A total of 16 studies involving 277,438 individuals reported LMWH treatment, with a pooled incidence of VTE was 1.20% (95% CI: 0.90%-1.60%) (eFigure S1). Thirty-four studies evaluated the risk of VTE in patients receiving aspirin after THA or TKA, yielding an overall VTE incidence of 0.80% (95% CI: 0.70%-1.00%) (eFigure S2). Among patients receiving warfarin for VTE prophylaxis after THA or TKA, the combined VTE incidence was 0.90% (95% CI: 0.40%- 1.40%) (eFigure S3). Additionally, twenty studies assessed VTE risk in patients with DOACs, reporting an overall incidence of 0.90% (95% CI: 0.70%-1.20%) (eFigure S4). In the overall analysis, the pooled VTE incidence rate among patients receiving aspirin did not differ significantly from those receiving other anticoagulant agents.

Subgroup Analysis for VTE Prophylaxis

In subgroup analysis by geographic region, patients receiving LMWH therapy demonstrated the highest VTE incidence in Asia (21.80%, 95% CI: 10.50%-33.10%), followed by Oceania (6.00%, 95% CI: 0.80%-11.20%), Europe (1.10%, 95% CI: 0.50%-1.70%) and North America (0.80%, 95% CI: 0.50%-1.20%)(eFigure S5). Among patients treated with DOACs, the highest VTE rate was observed in Asia (9.40%, 95% CI: 1.30%-17.60%), followed by Oceania (3.40%, 95% CI: 1.30%-5.40%), North America (0.60%, 95% CI: 0.20%-1.00%), and Europe (0.80%, 0.50%, and 1.20%) (eFigure S6). Similarly, in aspirin therapy group, the highest rate was reported in Europe (3.00%, 95% CI: 1.70%-4.30%) and Asia (2.40%, 95% CI: 0.20%-4.60%), followed by Oceania (1.60%, 95% CI: 0.30%-2.90%) and North America (0.60%, 95% CI: 0.50% −0.80%) (eFigure S7). These differences were statistically significant. Nevertheless, no significant difference was observed in warfarin group across regions (Europe: 1.00% vs North America: 0.90%)(eFigure S3).

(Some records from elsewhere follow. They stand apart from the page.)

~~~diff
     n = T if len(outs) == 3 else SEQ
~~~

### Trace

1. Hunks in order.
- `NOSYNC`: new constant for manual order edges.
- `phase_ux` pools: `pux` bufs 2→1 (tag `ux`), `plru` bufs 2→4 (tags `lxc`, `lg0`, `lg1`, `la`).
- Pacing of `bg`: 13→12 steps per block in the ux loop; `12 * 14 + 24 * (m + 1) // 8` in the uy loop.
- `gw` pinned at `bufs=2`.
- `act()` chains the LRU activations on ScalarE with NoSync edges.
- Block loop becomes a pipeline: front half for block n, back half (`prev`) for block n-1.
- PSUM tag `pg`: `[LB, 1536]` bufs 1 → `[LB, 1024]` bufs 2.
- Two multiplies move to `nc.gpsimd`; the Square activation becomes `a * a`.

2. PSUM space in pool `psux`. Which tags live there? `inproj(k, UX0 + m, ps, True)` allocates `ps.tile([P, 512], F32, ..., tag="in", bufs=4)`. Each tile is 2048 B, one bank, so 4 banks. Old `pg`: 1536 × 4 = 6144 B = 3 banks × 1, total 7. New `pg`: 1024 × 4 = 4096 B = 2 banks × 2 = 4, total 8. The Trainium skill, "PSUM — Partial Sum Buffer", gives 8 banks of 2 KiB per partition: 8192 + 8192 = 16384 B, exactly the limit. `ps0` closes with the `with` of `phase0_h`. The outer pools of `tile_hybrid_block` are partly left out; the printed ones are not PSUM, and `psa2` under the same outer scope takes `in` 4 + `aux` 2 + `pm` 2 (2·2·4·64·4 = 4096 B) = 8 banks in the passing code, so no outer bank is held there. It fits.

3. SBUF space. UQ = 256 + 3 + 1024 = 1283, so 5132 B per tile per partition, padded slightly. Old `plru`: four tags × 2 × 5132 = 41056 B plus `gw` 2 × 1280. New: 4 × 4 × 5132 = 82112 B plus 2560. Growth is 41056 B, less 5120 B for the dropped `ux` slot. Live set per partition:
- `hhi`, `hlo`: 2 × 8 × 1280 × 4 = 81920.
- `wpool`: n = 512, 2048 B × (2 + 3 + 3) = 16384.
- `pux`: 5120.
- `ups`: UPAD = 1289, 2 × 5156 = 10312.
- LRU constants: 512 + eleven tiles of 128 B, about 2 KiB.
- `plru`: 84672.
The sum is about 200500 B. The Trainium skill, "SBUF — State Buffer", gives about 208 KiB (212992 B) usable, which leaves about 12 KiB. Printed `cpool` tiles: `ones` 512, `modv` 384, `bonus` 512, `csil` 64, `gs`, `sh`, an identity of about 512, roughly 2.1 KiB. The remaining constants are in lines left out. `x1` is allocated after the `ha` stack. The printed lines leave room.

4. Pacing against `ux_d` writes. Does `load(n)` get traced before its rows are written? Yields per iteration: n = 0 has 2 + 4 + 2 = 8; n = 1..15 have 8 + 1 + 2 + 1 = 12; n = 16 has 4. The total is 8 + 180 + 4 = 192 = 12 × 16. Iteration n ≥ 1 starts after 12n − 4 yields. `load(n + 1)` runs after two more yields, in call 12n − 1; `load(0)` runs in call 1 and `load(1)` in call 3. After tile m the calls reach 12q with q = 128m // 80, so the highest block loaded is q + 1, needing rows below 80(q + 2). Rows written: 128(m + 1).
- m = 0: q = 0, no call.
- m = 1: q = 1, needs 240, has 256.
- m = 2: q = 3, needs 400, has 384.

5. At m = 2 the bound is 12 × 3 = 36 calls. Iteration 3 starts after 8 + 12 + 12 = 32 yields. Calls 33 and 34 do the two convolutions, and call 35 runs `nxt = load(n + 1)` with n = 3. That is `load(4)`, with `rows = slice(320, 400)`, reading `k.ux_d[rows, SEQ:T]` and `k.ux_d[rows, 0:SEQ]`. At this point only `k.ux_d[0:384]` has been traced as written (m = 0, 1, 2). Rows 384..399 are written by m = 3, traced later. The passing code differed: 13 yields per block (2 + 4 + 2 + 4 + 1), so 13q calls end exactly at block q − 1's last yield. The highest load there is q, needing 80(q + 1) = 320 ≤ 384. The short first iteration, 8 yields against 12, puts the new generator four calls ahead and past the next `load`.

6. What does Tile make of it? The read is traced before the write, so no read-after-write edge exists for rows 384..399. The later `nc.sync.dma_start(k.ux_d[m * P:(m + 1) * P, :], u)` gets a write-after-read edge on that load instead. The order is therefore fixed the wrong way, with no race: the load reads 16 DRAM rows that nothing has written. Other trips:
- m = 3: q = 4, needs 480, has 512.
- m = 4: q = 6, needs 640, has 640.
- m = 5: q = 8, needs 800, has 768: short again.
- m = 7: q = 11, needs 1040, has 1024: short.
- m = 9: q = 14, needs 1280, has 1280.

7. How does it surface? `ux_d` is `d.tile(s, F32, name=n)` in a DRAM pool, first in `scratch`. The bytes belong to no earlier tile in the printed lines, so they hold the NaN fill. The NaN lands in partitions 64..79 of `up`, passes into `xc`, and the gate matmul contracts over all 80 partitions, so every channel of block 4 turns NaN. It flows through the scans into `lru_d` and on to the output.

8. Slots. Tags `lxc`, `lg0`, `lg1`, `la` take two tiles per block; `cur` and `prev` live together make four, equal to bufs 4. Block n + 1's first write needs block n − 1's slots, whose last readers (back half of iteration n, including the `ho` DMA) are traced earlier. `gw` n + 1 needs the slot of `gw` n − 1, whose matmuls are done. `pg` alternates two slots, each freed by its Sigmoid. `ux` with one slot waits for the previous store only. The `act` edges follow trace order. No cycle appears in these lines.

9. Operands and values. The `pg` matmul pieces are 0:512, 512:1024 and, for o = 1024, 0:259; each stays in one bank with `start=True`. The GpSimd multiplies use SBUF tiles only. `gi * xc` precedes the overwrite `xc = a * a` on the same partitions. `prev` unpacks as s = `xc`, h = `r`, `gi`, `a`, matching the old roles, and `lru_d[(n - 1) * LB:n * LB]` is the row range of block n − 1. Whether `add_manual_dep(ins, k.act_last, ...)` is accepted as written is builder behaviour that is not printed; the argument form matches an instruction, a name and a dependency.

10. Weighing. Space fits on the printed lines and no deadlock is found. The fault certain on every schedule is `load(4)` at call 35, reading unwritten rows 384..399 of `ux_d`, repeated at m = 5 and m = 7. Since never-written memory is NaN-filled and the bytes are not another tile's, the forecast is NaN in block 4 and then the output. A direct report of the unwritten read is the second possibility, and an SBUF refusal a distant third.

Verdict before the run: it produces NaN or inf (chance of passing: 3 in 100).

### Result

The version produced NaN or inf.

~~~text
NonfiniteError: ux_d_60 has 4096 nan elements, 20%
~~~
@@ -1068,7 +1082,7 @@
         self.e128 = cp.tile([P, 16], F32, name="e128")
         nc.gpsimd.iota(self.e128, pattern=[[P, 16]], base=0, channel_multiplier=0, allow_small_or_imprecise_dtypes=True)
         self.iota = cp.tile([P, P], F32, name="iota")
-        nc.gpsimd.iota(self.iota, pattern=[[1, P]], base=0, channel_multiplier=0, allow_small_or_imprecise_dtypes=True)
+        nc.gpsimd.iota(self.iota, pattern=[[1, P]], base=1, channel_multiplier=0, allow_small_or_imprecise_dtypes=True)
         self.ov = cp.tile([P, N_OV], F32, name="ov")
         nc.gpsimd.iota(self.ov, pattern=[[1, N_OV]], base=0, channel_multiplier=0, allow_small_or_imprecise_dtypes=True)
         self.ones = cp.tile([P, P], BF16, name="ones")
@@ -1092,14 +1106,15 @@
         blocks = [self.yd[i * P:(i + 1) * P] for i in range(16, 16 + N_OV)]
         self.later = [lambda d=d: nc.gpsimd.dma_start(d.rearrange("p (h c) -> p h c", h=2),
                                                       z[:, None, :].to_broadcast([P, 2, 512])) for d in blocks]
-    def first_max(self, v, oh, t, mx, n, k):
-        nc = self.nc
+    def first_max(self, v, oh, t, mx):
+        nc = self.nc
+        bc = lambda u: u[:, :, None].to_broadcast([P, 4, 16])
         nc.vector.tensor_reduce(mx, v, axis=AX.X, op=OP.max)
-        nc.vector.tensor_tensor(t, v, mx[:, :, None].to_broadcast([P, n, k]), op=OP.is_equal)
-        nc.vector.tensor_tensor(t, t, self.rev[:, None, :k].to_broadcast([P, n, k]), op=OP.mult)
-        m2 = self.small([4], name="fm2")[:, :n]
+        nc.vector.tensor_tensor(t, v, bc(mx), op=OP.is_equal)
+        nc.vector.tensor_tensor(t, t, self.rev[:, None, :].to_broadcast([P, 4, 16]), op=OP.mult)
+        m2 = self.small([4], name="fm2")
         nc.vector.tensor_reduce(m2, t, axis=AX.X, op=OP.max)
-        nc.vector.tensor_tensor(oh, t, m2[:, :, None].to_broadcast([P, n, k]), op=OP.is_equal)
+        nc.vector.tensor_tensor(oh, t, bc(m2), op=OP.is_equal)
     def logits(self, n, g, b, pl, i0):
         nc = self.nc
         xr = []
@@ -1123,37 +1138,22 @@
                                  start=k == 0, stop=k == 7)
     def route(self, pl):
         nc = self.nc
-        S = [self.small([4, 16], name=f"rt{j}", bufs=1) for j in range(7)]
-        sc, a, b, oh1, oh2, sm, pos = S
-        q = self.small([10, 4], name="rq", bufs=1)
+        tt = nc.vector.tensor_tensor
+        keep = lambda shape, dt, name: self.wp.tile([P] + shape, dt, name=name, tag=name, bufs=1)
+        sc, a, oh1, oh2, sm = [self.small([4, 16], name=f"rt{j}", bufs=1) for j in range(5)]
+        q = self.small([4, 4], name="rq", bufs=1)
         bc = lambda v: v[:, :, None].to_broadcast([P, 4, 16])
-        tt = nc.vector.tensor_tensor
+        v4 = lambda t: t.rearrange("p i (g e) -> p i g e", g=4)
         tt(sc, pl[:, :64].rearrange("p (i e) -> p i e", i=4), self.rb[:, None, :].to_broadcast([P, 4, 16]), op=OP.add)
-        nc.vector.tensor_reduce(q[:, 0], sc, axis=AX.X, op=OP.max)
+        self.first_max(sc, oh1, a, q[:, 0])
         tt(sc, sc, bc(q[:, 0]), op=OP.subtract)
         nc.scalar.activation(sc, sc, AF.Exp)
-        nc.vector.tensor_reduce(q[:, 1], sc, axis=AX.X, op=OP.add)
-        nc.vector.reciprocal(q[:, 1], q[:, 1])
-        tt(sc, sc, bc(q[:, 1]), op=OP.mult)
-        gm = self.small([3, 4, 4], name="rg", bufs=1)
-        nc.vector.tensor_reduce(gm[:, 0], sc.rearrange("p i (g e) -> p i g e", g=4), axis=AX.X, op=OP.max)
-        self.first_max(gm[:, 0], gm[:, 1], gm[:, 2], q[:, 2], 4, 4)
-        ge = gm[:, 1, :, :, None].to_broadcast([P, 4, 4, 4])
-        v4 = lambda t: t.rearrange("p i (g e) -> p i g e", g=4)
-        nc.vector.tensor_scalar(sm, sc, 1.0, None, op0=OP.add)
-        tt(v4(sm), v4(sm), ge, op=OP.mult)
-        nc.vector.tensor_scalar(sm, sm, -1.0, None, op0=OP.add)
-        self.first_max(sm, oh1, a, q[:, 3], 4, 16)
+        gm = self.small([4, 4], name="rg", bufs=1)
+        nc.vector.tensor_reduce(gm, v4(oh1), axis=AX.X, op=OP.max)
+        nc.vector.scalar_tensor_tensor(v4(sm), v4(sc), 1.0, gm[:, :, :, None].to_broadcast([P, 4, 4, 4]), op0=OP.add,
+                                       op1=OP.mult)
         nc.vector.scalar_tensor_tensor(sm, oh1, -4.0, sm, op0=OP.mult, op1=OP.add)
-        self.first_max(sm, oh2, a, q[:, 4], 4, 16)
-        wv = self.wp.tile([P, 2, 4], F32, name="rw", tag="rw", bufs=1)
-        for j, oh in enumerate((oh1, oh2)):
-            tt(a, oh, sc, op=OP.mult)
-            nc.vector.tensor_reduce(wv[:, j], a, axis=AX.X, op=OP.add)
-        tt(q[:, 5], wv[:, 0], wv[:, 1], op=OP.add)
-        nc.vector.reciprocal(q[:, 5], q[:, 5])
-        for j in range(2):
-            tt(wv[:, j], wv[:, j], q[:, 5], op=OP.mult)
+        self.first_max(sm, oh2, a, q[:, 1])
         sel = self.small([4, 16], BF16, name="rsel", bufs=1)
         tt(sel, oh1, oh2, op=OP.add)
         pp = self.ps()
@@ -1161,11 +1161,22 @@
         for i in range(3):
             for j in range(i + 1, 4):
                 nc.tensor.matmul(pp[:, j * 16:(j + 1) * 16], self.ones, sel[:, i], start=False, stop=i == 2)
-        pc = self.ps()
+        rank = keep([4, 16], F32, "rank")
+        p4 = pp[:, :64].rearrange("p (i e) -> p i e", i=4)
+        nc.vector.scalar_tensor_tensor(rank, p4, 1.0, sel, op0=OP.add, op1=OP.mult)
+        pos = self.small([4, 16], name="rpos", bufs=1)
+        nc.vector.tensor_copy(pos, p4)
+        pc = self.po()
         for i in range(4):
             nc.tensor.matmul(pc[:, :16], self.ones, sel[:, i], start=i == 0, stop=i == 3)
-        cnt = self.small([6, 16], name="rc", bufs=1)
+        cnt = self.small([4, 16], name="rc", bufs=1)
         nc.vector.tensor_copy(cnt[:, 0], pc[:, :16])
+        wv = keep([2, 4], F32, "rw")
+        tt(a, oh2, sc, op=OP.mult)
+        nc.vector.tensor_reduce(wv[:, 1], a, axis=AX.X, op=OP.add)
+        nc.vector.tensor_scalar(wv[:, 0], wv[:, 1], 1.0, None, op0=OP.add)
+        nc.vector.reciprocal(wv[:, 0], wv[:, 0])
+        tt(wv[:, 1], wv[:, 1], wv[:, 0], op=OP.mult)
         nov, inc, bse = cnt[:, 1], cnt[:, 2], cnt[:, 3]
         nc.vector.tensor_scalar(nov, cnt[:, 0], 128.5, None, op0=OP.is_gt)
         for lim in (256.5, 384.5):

For subgroup analysis based on aspirin dosage regimen, there was no significant difference in VTE incidence between patients receiving high-dose aspirin (0.70%, 95% CI: 0.40%-1.00%) and those receiving low-dose aspirin(0.70%, 95% CI: 0.40%-1.00%) (eFigure S8). However, a significant difference was observed within the aspirin group between retrospective study (0.80%, 95% CI: 0.60%-0.90%) and prospective study (1.70%, 95% CI: 0.80%-2.50%) (eFigure S9). No significant differences in VTE incidence were found for LMWH therapy according to study design (retrospective: 1.30% vs prospective: 1.10%), nor for warfarin (retrospective: 1.00% vs prospective: 0.90%) and DOACs (retrospective: 0.80% vs prospective: 1.30%)(eFigure S10-11).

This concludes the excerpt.